• _EXERCISE DESCRIPTION_
Reproduce only the lines that run from the line with "L3_gnn_W2: float32 [5, 256, 128]" to the last line of the material, both ends included, exactly as they appear.

--- MATERIAL SUPPLIED Enclosed Below ---

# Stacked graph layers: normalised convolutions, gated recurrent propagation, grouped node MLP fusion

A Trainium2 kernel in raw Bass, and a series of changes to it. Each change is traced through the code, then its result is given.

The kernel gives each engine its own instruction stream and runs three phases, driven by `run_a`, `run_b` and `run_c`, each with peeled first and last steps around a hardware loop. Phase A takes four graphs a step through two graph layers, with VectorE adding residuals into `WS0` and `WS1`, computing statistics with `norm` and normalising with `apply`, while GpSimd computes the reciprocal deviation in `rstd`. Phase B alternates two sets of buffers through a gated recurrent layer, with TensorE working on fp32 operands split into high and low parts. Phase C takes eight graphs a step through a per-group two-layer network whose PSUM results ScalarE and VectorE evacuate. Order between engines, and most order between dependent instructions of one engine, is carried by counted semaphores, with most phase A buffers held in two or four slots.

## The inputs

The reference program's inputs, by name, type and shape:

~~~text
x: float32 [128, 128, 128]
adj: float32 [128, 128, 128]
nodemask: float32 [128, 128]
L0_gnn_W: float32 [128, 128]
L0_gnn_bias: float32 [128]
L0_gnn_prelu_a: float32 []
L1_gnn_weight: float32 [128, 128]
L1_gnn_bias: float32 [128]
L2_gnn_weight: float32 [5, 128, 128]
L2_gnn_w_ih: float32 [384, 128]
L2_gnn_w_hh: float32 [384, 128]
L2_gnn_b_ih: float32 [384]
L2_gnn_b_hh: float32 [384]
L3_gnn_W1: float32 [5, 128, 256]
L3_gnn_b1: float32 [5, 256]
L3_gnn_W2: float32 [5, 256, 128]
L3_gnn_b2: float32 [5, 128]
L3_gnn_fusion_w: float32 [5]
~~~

--- End of Enclosed MATERIAL SUPPLIED ---

• _TASK RESULT_
L3_gnn_W2: float32 [5, 256, 128]
L3_gnn_b2: float32 [5, 128]
L3_gnn_fusion_w: float32 [5]
~~~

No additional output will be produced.